Originally posted by ROXTXIA *sigh* This war has nothing to do with saving Iraqis, it has nothing to do with "helping those people." Regardless of Bush's motivations, which are debatable, this was possibly the most important outcome of the war. Yet many liberals seem more bent on examining the political ramifications than the long-term impact on the Iraqi population.

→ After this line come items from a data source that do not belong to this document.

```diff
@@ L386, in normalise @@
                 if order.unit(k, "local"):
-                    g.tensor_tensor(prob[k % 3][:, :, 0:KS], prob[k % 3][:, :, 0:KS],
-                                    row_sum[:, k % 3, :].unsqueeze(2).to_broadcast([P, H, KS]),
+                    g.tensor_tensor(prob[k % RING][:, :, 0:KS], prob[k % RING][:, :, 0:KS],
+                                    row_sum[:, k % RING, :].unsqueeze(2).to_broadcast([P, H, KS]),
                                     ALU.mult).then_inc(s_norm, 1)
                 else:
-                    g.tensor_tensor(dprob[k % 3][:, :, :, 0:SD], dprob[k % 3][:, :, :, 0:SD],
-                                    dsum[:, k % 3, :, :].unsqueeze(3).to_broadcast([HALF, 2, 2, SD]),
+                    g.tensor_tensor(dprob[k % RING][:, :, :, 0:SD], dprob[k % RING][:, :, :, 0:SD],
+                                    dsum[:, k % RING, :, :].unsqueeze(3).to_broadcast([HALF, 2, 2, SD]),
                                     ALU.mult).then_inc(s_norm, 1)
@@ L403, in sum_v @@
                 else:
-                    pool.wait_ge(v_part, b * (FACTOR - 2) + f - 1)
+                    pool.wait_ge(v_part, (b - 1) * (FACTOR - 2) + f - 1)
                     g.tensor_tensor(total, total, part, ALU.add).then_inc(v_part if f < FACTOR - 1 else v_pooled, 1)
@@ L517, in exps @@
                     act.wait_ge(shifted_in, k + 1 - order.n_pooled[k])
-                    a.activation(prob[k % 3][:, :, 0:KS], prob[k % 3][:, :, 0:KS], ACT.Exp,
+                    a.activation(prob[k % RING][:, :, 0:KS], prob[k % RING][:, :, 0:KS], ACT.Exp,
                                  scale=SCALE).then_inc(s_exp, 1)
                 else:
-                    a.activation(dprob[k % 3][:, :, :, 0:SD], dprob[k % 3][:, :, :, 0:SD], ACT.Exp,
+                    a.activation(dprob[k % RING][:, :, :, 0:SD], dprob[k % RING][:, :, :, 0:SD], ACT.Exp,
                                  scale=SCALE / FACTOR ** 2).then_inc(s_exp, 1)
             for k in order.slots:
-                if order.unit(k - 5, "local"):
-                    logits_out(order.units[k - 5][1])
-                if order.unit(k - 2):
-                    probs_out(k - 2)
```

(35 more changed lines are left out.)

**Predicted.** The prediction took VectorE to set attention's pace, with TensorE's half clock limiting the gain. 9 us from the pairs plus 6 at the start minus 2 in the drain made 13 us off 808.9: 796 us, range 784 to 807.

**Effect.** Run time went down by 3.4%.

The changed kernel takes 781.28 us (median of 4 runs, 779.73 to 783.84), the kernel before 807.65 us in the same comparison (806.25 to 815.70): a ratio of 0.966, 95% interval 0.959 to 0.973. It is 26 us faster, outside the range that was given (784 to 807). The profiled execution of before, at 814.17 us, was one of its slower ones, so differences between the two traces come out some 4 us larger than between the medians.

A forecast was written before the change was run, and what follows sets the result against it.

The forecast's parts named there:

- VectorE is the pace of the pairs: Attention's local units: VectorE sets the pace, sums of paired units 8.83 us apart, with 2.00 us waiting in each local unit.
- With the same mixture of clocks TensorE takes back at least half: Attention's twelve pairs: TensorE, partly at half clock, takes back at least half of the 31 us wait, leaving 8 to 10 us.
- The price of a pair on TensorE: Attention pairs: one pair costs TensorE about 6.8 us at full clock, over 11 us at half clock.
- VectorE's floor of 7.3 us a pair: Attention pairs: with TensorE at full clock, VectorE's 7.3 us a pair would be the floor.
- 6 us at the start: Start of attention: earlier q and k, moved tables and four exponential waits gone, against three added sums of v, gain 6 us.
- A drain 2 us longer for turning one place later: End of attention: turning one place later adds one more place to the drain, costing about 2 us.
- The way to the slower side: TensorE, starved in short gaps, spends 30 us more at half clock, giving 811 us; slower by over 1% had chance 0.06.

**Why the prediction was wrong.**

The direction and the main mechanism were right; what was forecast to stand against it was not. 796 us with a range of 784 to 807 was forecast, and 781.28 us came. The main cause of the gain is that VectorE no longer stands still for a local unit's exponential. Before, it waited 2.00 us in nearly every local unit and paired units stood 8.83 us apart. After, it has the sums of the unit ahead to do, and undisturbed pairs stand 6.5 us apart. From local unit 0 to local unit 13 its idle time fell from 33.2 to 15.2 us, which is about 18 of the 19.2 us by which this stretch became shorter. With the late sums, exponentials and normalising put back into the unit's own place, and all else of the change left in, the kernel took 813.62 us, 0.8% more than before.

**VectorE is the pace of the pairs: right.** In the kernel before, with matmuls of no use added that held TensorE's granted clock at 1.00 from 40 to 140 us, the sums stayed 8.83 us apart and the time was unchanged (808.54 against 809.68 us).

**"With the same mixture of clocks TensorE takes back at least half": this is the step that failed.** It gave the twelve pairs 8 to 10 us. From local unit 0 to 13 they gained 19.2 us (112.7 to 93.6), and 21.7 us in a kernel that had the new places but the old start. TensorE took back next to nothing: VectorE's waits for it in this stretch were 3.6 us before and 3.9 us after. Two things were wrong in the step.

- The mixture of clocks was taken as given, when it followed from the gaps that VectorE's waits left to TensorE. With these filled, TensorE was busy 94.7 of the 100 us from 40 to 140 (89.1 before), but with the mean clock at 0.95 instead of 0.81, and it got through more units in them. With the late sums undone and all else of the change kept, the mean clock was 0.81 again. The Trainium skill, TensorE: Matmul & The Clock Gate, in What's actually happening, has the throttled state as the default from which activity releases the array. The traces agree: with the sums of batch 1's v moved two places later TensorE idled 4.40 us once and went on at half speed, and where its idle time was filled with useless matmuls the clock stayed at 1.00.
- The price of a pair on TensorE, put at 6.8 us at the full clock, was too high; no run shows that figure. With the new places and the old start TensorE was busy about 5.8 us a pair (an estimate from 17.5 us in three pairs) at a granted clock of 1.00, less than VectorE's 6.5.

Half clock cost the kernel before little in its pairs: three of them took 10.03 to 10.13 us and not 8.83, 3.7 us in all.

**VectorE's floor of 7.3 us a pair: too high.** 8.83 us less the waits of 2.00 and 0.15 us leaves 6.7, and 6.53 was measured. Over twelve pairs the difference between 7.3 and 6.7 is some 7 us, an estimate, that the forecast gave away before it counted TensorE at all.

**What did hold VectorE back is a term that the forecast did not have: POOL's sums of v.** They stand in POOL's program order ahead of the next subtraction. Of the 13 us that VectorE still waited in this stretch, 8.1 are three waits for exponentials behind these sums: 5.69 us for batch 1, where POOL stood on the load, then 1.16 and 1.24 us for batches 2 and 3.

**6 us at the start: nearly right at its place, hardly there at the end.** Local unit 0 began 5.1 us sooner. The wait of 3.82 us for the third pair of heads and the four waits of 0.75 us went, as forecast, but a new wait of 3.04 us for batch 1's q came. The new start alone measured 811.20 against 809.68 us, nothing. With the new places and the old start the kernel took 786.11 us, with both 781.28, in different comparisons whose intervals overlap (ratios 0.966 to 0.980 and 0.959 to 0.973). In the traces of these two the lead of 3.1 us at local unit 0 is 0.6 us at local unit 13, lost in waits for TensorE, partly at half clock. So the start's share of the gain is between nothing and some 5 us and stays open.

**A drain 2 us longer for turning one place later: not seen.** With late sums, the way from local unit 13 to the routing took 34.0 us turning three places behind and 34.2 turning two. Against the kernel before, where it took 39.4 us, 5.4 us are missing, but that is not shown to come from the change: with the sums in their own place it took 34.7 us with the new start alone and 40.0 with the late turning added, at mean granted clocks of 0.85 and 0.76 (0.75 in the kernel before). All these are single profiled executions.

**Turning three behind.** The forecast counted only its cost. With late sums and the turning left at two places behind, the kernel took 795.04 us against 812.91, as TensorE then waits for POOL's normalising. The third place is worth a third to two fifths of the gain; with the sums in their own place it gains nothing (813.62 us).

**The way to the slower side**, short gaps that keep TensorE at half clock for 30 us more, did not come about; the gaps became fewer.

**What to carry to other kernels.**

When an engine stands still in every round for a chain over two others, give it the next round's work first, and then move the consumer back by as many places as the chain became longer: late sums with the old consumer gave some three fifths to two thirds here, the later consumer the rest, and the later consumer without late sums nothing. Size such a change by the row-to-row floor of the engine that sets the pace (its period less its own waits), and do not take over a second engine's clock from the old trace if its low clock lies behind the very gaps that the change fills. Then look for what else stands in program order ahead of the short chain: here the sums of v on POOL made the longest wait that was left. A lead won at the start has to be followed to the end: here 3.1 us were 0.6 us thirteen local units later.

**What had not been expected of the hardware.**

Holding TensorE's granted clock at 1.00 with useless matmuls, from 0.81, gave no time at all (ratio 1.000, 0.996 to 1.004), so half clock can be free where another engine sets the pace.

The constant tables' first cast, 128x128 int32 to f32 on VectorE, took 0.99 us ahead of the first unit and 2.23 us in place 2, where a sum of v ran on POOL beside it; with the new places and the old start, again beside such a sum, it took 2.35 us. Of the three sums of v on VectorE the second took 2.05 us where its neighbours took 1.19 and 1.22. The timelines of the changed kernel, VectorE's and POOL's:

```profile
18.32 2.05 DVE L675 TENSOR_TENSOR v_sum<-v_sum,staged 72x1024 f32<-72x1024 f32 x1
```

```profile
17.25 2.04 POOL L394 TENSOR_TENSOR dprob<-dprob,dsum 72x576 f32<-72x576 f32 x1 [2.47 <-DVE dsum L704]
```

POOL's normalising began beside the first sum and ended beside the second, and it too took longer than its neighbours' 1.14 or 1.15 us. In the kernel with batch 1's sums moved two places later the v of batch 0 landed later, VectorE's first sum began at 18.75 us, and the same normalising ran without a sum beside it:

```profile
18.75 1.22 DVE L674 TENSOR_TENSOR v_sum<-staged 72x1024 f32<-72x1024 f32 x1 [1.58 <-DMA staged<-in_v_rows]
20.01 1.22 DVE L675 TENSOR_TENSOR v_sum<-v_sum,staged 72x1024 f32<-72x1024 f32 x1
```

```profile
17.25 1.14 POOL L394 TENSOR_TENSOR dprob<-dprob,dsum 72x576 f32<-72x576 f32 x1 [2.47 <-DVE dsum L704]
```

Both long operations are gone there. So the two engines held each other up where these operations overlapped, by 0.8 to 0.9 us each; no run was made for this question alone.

I don't think that this is an accurate characterization of the situation. Saddam rose to power with no help from the U.S. and the U.S. did not support his military. Did we give Saddam aide in his war over Iran? Yes. Did a U.S. company supply research grade Anthrax to Bagdad University? Yes. Did the U.S. arm Saddam? No. Look at all the weapons the Iraqis used in both this and the previous war, not to mention the Iran war. The vast majority was Soviet stuff with a little French and Brazilian mixed in. The U.S. has a long history of siding with questionable people (remember Stalin was an allie during WWII) but let's keep the facts straight! More info on his rise to power: BBC: Saddam Hussein - his rise to power Infor from efreedomnews.com From PBS Info on arming Iraq: Iraq Ground Force Equipment Air Force Navy
111chase111 Your reading too much into my post, thats why I put a question mark at the end. I'm not saying that we did every single thing necessary to keep him in power. We could have used our influence to direct Iraq in different ways which would have reigned him in sooner. Is that the hot new supermodel i've been hearing about?